A chill was sent through the skins of fans as they watched the San Francisco Giants bullpen blow what seemed to be a 2021 Opening Day victory. The Giants have had their bullpen struggles in the past, and after game one of 162, it appeared that this might be the case once more. Although Opening Day ended in heartbreak for Giants fans due to the bullpen imploding, things have since turned around for them, and all of a sudden, they rank amongst the best in the majors.

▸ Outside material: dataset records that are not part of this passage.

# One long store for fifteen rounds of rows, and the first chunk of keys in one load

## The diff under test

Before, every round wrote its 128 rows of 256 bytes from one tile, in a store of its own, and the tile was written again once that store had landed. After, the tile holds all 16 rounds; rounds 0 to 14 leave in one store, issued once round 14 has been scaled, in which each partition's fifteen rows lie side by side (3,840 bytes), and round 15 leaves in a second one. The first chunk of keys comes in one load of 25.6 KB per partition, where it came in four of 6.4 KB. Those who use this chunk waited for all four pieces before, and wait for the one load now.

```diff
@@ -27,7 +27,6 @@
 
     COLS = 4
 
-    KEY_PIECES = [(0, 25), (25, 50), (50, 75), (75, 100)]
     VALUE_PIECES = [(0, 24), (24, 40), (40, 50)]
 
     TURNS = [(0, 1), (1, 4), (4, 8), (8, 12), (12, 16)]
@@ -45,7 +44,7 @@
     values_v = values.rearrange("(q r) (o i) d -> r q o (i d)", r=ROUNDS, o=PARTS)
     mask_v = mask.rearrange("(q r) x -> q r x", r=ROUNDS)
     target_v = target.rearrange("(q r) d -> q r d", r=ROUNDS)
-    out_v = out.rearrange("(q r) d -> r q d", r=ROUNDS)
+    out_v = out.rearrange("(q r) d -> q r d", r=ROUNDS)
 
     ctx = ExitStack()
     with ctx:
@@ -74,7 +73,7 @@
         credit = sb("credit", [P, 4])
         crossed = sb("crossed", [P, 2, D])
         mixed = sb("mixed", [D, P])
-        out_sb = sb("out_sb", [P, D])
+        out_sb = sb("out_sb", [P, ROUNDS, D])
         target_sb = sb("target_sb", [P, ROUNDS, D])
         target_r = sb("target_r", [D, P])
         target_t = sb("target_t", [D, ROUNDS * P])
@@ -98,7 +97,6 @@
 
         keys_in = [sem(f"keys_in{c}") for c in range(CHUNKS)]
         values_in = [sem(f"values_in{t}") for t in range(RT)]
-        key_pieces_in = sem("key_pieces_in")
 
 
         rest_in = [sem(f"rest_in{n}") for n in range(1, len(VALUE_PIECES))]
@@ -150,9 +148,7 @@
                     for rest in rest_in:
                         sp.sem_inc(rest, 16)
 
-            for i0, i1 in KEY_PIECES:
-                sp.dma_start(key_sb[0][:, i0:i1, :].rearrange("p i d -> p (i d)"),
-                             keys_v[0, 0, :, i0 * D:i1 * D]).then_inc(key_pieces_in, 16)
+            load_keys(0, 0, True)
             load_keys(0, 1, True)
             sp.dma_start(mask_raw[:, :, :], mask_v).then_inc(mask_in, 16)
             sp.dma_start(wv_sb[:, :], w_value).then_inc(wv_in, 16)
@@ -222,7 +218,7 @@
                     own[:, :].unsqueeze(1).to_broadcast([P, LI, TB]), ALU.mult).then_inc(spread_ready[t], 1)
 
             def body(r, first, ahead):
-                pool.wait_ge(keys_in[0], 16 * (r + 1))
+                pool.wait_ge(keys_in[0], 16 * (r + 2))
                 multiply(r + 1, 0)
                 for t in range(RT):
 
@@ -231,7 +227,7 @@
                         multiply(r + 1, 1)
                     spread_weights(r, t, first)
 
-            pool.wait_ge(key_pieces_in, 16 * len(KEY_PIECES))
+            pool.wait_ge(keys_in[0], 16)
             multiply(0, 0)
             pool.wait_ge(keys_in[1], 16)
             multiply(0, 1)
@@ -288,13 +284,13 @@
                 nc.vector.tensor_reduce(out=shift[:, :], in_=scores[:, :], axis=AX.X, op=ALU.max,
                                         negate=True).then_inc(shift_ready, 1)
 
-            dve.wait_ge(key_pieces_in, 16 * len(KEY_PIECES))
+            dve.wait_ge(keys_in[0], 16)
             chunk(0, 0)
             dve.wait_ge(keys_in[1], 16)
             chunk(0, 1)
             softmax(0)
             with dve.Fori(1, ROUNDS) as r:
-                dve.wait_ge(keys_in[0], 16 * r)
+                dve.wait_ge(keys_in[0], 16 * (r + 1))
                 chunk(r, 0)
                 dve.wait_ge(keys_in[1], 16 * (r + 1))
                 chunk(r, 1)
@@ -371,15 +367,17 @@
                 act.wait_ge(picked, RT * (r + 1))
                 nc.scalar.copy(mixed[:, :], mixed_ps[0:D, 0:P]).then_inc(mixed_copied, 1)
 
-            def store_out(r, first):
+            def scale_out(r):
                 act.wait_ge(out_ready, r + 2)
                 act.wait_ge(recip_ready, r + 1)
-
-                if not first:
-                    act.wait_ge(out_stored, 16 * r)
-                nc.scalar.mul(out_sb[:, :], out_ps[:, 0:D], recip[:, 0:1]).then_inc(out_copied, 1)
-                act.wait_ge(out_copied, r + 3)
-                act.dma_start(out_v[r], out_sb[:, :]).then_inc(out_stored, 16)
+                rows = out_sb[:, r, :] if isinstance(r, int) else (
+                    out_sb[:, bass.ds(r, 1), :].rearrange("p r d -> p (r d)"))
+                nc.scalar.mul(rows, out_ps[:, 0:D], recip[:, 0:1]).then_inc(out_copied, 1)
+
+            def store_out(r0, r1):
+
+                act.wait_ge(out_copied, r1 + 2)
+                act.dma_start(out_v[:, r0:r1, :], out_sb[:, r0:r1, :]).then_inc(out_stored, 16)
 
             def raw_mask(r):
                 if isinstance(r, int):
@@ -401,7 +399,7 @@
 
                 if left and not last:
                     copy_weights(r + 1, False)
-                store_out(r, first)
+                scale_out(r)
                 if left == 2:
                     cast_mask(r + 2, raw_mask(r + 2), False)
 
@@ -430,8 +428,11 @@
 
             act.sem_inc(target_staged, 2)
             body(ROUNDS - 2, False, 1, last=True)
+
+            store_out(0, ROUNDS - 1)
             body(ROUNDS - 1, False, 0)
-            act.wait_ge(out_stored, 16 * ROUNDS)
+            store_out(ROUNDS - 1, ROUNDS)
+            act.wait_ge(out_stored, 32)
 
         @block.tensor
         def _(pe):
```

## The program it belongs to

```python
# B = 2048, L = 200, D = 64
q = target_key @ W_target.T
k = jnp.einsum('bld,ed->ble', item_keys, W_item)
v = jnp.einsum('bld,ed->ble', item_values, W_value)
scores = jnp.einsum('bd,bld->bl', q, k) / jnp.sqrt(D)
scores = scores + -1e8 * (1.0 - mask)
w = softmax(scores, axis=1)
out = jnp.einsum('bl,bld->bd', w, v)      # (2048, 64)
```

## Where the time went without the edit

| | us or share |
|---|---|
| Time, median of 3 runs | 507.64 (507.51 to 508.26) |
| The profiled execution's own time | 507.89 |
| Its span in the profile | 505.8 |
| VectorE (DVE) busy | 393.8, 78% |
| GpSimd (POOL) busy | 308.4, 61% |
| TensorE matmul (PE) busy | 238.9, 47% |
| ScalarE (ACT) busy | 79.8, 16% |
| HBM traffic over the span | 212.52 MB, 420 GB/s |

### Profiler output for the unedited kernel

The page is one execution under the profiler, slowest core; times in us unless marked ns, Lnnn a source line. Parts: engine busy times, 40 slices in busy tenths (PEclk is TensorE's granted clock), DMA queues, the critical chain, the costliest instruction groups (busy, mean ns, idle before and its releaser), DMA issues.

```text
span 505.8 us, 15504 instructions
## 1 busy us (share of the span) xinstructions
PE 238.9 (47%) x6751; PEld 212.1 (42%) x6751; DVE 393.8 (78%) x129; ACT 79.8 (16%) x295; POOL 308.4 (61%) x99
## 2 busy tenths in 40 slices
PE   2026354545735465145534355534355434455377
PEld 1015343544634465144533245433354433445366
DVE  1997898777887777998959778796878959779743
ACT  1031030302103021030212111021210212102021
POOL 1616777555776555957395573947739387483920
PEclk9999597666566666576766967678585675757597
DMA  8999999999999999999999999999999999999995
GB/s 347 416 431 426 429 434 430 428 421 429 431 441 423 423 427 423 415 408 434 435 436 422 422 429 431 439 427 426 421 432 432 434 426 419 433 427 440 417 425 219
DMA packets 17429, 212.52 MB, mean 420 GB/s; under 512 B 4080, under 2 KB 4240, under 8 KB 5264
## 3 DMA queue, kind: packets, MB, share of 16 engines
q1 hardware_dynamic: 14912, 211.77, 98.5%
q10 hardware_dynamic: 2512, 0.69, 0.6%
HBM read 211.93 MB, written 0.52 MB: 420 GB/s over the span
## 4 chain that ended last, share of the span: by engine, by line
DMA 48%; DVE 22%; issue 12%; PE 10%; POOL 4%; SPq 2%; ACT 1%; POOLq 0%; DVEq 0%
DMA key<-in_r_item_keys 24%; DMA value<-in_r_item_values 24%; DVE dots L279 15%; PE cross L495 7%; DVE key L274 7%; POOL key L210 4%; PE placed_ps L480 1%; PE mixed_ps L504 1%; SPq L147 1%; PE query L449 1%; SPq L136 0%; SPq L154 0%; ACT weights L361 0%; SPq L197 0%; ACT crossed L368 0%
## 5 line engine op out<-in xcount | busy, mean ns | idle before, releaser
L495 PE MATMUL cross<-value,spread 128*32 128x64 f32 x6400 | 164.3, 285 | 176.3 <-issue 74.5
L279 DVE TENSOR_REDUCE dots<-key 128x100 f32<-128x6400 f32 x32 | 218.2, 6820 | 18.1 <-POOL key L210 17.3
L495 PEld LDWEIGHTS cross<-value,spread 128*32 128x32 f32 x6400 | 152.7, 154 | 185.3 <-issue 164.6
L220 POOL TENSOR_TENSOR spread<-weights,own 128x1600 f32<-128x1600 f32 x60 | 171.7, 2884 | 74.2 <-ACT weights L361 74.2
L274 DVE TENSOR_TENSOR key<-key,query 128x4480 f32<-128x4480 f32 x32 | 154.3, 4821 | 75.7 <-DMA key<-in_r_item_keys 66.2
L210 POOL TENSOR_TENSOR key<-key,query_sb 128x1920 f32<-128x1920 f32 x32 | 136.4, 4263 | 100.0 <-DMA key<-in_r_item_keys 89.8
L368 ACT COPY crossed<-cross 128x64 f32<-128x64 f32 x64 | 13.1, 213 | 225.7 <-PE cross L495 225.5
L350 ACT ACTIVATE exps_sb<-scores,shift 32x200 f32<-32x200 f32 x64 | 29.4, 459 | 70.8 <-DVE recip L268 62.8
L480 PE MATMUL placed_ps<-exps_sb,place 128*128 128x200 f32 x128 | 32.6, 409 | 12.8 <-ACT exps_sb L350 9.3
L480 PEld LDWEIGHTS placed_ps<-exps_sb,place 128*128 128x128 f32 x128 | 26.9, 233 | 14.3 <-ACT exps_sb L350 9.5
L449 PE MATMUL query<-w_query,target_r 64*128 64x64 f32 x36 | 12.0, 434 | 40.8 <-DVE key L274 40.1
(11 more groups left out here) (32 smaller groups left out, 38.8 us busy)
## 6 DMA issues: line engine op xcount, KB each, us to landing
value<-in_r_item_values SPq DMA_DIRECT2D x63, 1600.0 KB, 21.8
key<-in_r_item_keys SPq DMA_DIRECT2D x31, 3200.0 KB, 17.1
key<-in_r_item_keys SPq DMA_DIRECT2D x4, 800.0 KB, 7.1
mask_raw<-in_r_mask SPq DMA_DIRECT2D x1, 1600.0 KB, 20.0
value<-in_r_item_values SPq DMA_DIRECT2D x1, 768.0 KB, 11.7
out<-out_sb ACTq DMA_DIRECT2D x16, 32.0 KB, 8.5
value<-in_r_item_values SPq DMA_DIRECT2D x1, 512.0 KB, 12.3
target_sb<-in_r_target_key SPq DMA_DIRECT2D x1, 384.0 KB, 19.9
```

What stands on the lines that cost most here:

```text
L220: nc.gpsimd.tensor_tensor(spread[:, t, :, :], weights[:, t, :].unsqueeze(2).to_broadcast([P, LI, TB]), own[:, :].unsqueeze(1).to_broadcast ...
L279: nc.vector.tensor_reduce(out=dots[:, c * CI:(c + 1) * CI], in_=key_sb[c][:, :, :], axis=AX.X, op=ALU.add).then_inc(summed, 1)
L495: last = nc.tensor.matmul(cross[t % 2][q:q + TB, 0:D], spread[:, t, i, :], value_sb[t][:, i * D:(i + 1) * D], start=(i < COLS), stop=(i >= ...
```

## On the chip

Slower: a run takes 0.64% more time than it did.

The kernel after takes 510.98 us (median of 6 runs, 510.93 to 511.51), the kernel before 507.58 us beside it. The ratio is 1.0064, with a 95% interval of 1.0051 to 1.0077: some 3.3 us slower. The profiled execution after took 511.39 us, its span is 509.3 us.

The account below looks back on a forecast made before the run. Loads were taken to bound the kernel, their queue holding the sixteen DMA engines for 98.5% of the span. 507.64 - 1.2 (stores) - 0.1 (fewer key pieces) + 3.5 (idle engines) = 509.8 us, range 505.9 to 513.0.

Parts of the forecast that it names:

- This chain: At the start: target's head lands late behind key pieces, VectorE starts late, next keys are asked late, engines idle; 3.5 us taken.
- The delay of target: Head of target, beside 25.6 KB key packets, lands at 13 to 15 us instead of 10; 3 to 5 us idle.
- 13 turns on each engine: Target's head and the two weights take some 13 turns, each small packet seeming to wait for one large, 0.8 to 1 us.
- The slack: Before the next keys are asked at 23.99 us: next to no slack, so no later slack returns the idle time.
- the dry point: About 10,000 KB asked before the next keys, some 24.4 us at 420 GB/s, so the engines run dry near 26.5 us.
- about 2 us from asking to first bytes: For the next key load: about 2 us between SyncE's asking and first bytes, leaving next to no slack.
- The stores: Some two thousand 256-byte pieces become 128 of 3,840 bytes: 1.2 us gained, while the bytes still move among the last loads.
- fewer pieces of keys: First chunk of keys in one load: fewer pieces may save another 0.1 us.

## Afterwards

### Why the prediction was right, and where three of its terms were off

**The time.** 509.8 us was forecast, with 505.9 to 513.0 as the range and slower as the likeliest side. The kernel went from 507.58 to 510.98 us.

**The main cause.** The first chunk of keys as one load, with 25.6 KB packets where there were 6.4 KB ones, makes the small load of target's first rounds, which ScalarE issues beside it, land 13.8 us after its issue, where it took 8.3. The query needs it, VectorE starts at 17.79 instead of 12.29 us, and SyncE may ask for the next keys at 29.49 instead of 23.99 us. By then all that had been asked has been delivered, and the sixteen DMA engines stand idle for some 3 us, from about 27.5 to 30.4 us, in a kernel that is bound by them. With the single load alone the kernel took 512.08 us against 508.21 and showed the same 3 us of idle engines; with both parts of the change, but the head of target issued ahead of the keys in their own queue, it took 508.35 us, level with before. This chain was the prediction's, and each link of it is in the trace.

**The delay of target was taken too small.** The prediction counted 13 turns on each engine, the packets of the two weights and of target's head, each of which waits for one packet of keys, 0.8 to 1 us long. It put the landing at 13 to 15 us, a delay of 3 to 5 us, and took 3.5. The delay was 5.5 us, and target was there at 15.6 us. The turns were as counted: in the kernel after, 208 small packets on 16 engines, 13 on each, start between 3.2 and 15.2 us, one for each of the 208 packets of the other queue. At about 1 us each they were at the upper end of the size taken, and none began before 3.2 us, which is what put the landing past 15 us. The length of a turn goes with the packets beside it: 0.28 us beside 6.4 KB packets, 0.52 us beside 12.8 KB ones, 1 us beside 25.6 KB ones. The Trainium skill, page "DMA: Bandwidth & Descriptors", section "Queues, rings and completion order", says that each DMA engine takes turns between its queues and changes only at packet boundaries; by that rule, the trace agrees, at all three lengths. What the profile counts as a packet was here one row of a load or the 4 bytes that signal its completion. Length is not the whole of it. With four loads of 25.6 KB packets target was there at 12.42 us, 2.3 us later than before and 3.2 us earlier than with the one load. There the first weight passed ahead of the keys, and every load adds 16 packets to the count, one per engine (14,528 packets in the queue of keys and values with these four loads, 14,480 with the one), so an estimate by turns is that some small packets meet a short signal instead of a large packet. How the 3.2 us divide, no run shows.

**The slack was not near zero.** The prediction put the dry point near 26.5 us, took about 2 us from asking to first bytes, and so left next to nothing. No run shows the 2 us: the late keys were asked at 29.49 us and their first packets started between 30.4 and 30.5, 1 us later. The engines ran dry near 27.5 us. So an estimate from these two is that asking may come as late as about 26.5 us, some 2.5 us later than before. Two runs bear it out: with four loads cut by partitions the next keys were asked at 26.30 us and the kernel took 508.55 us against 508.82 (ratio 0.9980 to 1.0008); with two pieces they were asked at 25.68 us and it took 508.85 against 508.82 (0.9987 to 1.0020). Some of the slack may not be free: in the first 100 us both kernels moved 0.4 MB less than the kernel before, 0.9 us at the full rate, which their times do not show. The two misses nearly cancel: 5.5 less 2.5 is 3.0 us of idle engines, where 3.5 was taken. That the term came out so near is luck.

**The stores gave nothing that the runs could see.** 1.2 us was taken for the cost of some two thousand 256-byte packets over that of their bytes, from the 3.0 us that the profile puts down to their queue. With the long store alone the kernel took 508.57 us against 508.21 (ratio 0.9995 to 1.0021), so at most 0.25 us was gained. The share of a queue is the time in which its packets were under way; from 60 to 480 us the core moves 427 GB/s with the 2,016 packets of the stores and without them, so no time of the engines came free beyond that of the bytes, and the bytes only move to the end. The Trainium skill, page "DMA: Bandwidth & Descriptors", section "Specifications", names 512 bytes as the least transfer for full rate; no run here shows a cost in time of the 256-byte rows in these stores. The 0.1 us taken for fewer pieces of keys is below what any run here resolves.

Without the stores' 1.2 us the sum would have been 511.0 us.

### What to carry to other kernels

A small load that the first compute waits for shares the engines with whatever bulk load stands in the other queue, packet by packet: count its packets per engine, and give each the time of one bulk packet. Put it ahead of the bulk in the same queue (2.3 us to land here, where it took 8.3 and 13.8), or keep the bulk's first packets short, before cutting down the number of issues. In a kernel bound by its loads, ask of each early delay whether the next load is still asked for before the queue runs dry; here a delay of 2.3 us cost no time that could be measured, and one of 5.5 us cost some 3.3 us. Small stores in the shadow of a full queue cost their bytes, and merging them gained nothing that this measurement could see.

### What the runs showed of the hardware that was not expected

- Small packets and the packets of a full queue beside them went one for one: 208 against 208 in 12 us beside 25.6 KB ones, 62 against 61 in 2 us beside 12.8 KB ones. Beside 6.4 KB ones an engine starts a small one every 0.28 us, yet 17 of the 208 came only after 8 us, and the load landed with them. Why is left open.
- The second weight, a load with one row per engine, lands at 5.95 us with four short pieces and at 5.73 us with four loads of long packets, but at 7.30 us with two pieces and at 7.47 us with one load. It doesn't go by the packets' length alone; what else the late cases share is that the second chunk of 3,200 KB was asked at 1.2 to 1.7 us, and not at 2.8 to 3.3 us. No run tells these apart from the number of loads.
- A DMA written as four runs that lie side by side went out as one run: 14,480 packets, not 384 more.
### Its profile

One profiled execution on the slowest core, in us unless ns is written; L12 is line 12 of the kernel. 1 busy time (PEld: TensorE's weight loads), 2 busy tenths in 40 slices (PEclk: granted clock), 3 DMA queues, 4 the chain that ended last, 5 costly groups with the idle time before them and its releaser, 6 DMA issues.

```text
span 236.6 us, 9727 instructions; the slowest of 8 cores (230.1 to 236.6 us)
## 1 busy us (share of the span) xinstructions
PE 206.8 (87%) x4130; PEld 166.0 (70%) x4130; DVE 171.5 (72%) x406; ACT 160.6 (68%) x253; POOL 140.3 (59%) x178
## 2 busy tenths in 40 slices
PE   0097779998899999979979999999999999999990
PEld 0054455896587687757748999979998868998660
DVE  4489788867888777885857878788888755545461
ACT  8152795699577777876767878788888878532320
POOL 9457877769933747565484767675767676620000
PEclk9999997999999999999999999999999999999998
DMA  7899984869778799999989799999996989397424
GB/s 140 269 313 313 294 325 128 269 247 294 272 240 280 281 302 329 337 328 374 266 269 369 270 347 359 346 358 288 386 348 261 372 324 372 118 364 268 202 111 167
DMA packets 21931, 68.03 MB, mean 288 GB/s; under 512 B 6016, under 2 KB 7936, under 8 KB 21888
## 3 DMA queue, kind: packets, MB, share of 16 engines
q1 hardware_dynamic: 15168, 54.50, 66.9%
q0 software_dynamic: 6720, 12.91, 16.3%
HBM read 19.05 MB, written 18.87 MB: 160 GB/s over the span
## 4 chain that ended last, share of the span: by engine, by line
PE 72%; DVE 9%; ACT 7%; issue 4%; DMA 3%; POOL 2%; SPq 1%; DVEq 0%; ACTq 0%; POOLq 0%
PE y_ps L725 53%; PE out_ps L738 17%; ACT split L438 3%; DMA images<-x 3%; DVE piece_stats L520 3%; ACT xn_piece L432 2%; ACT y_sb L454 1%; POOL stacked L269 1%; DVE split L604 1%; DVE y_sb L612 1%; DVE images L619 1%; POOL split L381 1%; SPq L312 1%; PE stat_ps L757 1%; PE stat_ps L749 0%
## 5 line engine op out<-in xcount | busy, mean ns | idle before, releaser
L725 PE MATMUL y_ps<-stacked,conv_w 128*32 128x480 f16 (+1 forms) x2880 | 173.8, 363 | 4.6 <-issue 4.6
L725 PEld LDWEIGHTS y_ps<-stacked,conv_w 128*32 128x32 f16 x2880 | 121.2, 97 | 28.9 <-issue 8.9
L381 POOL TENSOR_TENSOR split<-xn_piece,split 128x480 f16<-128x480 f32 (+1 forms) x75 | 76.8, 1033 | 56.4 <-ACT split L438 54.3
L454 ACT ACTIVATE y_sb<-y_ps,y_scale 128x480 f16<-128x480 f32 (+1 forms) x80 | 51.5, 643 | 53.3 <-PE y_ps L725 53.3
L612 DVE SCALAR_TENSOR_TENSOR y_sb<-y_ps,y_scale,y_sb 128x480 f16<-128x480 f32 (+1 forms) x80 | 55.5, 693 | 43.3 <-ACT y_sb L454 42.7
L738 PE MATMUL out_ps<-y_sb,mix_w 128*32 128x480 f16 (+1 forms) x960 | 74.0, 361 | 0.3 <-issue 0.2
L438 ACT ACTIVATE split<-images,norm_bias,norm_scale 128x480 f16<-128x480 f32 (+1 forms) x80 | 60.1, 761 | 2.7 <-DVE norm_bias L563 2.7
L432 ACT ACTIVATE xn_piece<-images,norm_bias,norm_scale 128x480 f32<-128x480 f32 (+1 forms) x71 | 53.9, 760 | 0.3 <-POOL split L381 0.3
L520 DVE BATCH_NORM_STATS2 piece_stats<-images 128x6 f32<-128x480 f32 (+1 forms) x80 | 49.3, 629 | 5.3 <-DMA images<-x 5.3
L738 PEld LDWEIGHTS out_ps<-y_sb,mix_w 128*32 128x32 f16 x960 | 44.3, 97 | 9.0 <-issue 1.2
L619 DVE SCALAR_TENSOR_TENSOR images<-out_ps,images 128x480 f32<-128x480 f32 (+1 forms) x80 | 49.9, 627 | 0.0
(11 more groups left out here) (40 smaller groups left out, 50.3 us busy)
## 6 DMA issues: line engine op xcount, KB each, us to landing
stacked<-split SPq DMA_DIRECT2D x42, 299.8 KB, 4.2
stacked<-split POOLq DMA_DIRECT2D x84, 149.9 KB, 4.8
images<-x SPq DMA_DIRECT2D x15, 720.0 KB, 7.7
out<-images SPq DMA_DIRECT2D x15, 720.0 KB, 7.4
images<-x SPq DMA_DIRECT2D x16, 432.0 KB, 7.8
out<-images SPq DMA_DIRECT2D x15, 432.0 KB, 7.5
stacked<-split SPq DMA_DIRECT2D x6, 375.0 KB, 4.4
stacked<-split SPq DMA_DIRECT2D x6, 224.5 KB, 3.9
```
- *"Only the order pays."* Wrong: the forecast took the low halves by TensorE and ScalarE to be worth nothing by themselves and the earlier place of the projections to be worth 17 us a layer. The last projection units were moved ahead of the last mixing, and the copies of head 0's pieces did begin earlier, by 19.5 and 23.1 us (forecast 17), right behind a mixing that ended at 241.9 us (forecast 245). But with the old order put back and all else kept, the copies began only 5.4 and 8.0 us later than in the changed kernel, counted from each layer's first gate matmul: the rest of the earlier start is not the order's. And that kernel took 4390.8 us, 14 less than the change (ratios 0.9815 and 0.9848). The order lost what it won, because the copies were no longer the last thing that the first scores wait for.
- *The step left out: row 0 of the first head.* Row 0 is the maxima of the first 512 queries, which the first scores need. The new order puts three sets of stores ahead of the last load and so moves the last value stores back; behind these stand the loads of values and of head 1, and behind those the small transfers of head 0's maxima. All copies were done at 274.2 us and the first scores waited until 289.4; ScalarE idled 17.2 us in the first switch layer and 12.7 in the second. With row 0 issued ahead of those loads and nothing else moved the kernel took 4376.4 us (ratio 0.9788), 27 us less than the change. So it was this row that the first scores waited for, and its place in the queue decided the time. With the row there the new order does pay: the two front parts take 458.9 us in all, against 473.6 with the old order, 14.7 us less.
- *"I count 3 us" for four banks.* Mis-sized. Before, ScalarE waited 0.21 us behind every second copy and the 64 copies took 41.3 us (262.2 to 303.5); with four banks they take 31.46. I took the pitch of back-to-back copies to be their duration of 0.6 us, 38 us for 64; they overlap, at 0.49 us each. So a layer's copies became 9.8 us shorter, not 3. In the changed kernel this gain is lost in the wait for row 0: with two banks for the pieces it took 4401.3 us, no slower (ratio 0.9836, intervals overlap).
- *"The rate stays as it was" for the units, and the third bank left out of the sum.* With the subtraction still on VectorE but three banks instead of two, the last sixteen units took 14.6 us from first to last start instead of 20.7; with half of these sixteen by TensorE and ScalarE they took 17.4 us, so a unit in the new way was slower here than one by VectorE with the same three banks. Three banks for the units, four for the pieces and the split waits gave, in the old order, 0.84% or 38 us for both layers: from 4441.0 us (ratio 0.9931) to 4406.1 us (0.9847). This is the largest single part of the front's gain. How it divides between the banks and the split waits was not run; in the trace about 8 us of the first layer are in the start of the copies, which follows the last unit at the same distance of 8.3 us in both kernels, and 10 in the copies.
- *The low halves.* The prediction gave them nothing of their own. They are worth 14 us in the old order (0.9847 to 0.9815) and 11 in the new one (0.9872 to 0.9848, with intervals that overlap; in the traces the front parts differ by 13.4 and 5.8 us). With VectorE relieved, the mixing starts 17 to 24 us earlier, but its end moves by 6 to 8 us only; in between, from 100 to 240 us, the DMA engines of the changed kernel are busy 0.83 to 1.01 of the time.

We can credit their success to the two key players at the back-end of the Giants bullpen, except for Matt Wisler, who has an ERA of about 96.4. Technically, Wislers ERA is 23.14, but if your ERA is over 20.00, it’s going to be subjected to some negative exaggeration. All jokes aside, Wisler had a nice Spring Training, recording 13 strikeouts in 8 1/3 innings. The slider specialist has already given up six runs through 2 1/3 innings in the regular season. So, two innings of shutout ball will cut that number in half, meaning, it’s nothing to worry about just yet. Let’s review the transformation from game one to game 11 for the Giants bullpen.
How it Started For the Giants Bullpen
Kevin Gausman was dealing to start, hurling 6 2/3 innings of two-hit, one-run ball. Then, Caleb Baragar came in and finished the seventh; all smiles for Giants fans. Now, welcome to the eighth inning. It took three Giants relievers to escape this inning. Matt Wisler, Jarlin Garcia, and Tyler Rogers combined to allow six runs to cross the plate.
The game would eventually return to a tie, and extra innings were added to the menu. Jose Alvarez entered the bottom of the 10th and proceeded to walk three batters. Game over. Simply put, it was not good. However you feel it best to describe the Giants bullpen after game one, all that was left to do was cross your fingers and hope that this wasn’t going to be the norm.
How Things Are Going
Things are going much, much, better for the Giants bullpen. They now have an ERA of 3.31, which is good for the sixth-best in the majors. Jake McGee, Caleb Baragar, and Jose Alvarez have all maintained their 0.00 ERA. Five relievers have allowed two or fewer hits on the year, and the one-two punch of Rogers and McGee in the eighth and ninth innings has been nasty, in a good way of course.
8th Inning Submarine Show
Since game one, Rogers has entered six games, and the Giants have won them all. Rogers has recorded five holds in that span and taken full control of the eighth inning for the Giants. The unorthodox delivery he brings with him to the mound can have batters looking like they’re swinging the bat while standing on ice. The perfect example of this is last night’s game vs. the Cincinnati Reds.
Rogers entered the game in the eighth inning with no easy task in front of him. He faced Nicholas Castellanos, Joey Votto, and Mike Moustakas. Rogers struck out all three Reds hitters swinging. Castellanos swung at a pitch at his eyebrows; Votto was fooled so badly that his swing appeared to be in slow motion, and then Rogers finished his night with an elevated pitch that Moustakas missed by nearly a foot. Three great hitters up, and three great hitters down. You can watch all three strikeouts here.
Following last night’s game, starter Kevin Gausman tracked down Rogers and had this to say: “You’re going to hit a lefty in the face one day, and the guy’s probably going to swing at it, which is crazy to think about.”
How the Giants Bullpen Closes the Door
Jake McGee has been absolutely dominant this year. McGee is currently tied for first in MLB with five saves and tied for first in the Majors with a 0.00 ERA. So, what’s McGee’s strategy for closing the door? It is simple. If they don’t get hits, then they won’t score. It has been a good plan for McGee thus far. Both right-handed and left-handed hitters own a combined 0.00 batting average off of McGee. Seven games, 6 1/3 innings, and zero hits allowed.
There is no need for opposing hitters to guess what’s coming when facing McGee. He is a fastball-slider guy and of the 332 pitches he threw during the 2020 regular season, only 10 were sliders. Basically, when you face Jake McGee, you’re getting a hard fastball. Nothing has changed from last year to this one—you are getting a heavy dose of fastballs.
What Else We Can Expect
The bullpen has been great, and the bullpen has been terrible. This is not exclusive to San Francisco because every team in the majors will have its good days and its bad days. It doesn’t matter if you’ve got a bat or if you’re taking the mound. With an electric 8th and 9th inning one-two punch, however, and the innings that the Giants rotation has been able to eat early in this young season, we can expect more good days than bad moving forward.